Diese Story ist auch als Hörgeschichte erschienen.

Die Eiszapfen glitzerten in dieser kalten Nacht, schimmerten im Licht der Halogenstrahler, die gar lange nach Mitternacht den Kirchturm des Dorfes beleuchteten. Nichts regte sich auf dem an das Gotteshaus  grenzenden Friedhof, nichts außer zwei Gestalten in dunklen, dicken Kapuzenmänteln, die mit geschulterten Schaufeln neben einem Grab Halt machten.
„Ist es das?“, erkundigte sich der Gehilfe schwer schnaufend, ließ seine Schaufel mit einem lauten Geräusch auf die Waschbetonplatten aufkommen, schlug die Kapuze zurück und zeigte auf den schlichten Grabstein.

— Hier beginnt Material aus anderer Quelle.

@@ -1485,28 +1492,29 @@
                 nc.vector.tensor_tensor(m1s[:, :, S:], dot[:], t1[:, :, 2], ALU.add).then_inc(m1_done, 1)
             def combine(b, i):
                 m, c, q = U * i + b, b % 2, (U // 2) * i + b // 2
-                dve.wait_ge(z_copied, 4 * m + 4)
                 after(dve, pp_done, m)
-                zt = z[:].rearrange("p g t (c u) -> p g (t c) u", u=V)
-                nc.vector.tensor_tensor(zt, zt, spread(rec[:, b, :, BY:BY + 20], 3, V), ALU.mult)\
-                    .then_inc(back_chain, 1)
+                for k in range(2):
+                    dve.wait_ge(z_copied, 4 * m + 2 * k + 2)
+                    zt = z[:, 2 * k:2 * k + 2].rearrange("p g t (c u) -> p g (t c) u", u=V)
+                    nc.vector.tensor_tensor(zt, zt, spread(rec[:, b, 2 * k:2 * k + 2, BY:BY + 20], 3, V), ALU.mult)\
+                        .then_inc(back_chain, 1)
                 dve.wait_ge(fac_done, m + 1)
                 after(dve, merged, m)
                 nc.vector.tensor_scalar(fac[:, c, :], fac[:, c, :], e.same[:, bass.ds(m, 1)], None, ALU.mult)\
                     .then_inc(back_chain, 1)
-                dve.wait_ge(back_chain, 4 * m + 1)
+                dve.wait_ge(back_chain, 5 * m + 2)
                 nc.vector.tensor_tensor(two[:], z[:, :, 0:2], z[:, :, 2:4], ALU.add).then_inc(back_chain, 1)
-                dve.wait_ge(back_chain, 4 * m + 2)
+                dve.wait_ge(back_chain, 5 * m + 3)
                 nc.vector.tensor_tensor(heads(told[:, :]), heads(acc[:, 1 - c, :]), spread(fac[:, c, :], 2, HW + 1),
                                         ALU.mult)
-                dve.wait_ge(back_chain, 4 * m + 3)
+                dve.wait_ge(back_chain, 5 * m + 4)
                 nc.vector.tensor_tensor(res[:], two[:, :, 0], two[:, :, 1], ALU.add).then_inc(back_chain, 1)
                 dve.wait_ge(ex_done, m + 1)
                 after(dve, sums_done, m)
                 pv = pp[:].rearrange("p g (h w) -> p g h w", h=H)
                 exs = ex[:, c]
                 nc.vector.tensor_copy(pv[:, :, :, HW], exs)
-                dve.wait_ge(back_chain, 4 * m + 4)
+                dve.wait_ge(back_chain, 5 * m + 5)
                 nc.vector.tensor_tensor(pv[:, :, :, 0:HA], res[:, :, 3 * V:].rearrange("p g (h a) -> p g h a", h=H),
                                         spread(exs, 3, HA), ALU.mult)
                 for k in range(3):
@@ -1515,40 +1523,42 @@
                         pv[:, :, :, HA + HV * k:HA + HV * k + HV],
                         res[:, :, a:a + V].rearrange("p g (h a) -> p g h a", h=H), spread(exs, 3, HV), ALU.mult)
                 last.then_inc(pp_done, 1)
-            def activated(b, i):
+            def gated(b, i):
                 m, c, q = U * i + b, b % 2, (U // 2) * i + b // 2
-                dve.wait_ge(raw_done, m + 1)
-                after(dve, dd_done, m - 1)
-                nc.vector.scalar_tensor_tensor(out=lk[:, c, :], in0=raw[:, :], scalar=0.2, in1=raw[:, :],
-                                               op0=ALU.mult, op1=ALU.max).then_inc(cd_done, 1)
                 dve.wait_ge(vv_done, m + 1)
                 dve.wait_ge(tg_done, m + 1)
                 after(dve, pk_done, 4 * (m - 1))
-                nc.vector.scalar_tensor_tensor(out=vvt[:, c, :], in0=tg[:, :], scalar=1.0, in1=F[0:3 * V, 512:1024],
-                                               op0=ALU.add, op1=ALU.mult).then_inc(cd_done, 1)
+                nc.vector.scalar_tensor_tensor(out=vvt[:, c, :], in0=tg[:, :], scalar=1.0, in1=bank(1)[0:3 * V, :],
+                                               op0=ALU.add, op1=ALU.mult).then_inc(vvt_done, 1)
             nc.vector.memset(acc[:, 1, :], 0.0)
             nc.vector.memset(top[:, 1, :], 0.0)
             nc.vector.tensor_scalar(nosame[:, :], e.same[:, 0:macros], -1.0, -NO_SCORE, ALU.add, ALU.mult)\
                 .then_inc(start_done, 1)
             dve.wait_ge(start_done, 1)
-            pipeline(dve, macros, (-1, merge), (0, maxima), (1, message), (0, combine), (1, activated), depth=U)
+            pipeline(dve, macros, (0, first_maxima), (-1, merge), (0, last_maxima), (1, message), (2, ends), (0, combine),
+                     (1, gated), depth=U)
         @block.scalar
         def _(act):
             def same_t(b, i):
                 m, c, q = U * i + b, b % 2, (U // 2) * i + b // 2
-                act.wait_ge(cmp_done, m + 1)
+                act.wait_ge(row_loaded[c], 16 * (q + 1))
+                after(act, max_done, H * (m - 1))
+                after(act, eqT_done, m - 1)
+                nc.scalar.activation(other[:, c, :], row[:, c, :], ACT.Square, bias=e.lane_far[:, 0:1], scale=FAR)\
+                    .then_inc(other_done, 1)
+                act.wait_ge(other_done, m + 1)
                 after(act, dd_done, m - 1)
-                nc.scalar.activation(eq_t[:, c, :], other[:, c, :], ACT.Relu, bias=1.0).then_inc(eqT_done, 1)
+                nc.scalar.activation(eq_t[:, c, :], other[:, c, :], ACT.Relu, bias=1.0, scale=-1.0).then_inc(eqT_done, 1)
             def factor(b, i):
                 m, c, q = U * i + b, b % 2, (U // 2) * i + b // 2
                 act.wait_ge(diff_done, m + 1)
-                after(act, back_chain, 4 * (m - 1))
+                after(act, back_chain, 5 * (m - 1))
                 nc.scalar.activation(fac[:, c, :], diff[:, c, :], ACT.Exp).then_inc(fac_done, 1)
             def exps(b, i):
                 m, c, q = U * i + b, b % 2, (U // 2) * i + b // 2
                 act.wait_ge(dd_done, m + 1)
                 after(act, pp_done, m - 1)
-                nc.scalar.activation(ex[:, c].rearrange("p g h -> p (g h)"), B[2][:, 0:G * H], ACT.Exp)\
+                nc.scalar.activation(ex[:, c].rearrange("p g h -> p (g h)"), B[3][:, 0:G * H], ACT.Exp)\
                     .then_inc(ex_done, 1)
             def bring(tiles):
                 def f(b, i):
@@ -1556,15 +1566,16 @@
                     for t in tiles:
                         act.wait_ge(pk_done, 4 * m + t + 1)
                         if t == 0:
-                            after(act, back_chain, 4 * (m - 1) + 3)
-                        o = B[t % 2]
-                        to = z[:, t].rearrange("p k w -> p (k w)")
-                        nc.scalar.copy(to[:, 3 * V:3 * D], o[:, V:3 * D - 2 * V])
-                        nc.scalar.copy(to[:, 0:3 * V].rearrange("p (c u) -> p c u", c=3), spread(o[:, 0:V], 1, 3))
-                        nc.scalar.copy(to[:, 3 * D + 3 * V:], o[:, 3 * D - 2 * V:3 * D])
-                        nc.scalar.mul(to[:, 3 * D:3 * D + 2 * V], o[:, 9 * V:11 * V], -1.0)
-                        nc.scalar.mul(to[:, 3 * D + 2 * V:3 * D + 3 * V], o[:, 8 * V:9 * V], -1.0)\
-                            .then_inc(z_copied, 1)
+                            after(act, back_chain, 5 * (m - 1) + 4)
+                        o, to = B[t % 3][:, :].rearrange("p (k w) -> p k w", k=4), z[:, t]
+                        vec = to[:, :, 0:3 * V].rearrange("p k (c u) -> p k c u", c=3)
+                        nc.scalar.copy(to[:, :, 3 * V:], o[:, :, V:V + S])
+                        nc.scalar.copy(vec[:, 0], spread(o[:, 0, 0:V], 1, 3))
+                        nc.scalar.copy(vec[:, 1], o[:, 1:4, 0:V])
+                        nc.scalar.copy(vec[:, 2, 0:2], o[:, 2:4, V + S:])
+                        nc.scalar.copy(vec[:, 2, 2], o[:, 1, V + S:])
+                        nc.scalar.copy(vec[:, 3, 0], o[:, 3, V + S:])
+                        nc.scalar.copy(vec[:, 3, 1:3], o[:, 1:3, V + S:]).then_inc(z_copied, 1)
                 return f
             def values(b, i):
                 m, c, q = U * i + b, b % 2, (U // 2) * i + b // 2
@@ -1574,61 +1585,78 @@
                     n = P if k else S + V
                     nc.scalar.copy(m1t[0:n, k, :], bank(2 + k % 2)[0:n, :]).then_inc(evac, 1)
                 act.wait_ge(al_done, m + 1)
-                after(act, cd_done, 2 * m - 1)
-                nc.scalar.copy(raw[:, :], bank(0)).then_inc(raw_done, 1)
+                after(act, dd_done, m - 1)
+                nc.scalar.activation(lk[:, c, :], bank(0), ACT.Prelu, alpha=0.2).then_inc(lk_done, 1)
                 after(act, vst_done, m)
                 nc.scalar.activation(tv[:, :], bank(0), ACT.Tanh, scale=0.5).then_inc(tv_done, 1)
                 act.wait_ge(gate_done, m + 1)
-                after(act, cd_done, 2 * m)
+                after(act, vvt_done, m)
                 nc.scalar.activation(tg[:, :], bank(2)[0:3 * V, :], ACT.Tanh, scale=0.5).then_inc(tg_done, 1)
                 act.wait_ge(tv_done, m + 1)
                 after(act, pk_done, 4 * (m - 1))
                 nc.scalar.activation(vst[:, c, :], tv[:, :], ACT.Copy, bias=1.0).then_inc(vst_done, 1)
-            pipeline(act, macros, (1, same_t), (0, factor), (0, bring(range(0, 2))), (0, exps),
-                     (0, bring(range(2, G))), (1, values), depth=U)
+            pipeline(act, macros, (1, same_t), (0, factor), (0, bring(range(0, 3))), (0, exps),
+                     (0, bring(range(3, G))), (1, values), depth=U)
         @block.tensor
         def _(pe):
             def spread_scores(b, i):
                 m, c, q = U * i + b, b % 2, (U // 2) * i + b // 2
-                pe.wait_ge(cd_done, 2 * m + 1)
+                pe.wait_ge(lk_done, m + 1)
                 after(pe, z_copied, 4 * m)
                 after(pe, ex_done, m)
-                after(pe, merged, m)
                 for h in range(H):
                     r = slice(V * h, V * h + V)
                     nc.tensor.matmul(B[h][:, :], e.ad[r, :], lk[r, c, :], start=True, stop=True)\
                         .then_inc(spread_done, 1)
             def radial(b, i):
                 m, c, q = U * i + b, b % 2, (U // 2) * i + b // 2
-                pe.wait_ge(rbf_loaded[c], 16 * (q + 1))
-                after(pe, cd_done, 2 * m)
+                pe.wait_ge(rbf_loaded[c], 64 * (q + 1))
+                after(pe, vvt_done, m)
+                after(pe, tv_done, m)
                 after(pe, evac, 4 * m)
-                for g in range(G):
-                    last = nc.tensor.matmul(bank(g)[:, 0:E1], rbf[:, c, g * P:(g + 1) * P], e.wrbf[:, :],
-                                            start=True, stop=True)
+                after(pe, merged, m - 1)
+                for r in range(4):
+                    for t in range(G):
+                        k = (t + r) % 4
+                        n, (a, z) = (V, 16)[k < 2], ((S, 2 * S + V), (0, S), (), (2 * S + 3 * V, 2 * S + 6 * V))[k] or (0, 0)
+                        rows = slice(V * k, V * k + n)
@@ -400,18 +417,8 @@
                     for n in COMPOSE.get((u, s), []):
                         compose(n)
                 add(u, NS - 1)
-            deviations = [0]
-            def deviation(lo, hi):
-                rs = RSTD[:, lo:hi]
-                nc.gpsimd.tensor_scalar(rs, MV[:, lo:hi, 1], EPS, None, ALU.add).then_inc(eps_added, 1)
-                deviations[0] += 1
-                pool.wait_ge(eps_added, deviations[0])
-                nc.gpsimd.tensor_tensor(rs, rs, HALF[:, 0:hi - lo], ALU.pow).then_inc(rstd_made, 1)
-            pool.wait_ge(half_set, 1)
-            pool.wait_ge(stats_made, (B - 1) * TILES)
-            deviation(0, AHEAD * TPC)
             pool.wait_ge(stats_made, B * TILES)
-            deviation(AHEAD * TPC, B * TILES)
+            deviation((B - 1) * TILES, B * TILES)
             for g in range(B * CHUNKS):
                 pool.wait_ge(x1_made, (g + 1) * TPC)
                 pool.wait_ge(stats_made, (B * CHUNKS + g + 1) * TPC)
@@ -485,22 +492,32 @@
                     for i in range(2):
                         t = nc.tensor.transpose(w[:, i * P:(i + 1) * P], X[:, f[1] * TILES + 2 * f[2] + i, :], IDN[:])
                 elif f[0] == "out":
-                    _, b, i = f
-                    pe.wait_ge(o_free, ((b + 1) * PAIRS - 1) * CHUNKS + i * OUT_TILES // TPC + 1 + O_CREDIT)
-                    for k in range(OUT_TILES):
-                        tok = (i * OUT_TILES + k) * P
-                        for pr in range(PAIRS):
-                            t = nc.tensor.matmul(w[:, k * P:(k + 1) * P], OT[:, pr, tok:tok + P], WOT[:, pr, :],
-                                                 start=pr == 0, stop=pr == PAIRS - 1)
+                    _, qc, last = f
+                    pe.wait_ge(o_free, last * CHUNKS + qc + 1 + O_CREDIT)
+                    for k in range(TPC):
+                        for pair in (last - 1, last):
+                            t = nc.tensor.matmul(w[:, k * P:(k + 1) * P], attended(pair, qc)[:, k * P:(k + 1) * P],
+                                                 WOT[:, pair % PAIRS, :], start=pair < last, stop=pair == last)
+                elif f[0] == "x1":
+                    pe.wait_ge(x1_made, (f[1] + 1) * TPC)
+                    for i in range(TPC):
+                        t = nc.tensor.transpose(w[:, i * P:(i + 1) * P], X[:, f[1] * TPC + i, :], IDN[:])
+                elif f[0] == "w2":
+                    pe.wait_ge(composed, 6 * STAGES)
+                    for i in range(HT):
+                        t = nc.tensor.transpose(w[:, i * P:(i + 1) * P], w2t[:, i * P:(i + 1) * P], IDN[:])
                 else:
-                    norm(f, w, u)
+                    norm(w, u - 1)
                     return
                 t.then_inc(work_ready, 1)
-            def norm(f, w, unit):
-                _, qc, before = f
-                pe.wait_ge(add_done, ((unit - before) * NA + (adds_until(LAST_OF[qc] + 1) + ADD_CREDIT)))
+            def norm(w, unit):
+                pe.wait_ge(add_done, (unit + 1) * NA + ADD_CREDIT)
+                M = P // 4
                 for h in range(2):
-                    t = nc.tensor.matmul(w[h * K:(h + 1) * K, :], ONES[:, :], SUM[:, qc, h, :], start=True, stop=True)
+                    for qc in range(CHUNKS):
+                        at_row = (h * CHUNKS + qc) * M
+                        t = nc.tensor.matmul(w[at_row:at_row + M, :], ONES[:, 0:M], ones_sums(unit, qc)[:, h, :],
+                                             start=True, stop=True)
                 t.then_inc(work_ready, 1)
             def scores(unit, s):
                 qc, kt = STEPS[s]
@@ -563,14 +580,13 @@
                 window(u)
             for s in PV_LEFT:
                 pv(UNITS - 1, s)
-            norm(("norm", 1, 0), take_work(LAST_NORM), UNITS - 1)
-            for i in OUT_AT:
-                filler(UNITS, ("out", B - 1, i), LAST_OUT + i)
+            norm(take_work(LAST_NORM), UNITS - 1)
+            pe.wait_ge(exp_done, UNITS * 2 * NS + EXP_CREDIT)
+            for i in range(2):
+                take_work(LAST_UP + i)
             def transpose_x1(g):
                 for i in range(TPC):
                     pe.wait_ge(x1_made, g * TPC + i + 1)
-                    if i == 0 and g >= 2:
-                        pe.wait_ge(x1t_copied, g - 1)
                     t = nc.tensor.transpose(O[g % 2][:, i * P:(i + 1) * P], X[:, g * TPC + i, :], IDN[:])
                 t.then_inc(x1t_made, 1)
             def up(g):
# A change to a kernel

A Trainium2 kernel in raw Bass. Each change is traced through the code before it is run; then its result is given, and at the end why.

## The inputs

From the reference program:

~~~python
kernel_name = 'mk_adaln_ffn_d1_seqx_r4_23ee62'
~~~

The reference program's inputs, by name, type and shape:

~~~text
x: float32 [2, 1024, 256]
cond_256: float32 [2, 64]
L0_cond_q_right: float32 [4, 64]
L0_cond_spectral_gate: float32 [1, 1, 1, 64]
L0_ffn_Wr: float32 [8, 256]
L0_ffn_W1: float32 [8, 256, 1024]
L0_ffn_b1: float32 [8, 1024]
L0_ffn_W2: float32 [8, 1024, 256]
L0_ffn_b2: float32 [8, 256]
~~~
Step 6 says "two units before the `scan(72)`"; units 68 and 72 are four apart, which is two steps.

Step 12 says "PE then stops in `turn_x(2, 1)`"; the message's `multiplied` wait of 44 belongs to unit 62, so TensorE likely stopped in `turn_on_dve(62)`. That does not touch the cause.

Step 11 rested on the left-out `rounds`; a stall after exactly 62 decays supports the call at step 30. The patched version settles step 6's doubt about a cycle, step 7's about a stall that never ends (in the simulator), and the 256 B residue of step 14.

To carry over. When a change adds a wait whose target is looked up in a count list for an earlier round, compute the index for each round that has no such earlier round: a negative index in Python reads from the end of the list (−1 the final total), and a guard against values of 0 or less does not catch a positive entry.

Sein Begleiter, der Professor, (der in Wirklichkeit kein Professor war) stützte sich auf seinem Werkzeug auf und seufzte: „Ja, das ist es. Das erste Mal ist immer am schwersten, doch keine Angst.“
Ehrfürchtig beugte der Gehilfe sich vor und las die Inschrift am Monument, entzifferte die ihm fremde Sprache mühselig: „Hier ruht in Frieden: J. Zimmermann.“ Es dauerte eine Weile, bis er sich erneut zu sprechen wagte. „Und Sie sind sich sicher, dass es sich hierbei um das Grab von … ihm handelt?“
„Freilich, freilich“, brummte der Professor, hob die Schaufel auf und stach sie mit Hilfe seiner Schuhsohle in den gefrorenen Boden. „Komm, Eile ist geboten, wir müssen vor dem Morgengrauen das Loch wieder aufgeschüttet haben!“
Der Gehilfe wachte umgehend aus seiner Andacht auf und begann mit jugendlichem Eifer zu buddeln, als ginge es um sein Leben. Wenn man es recht bedachte, so tat es das auch.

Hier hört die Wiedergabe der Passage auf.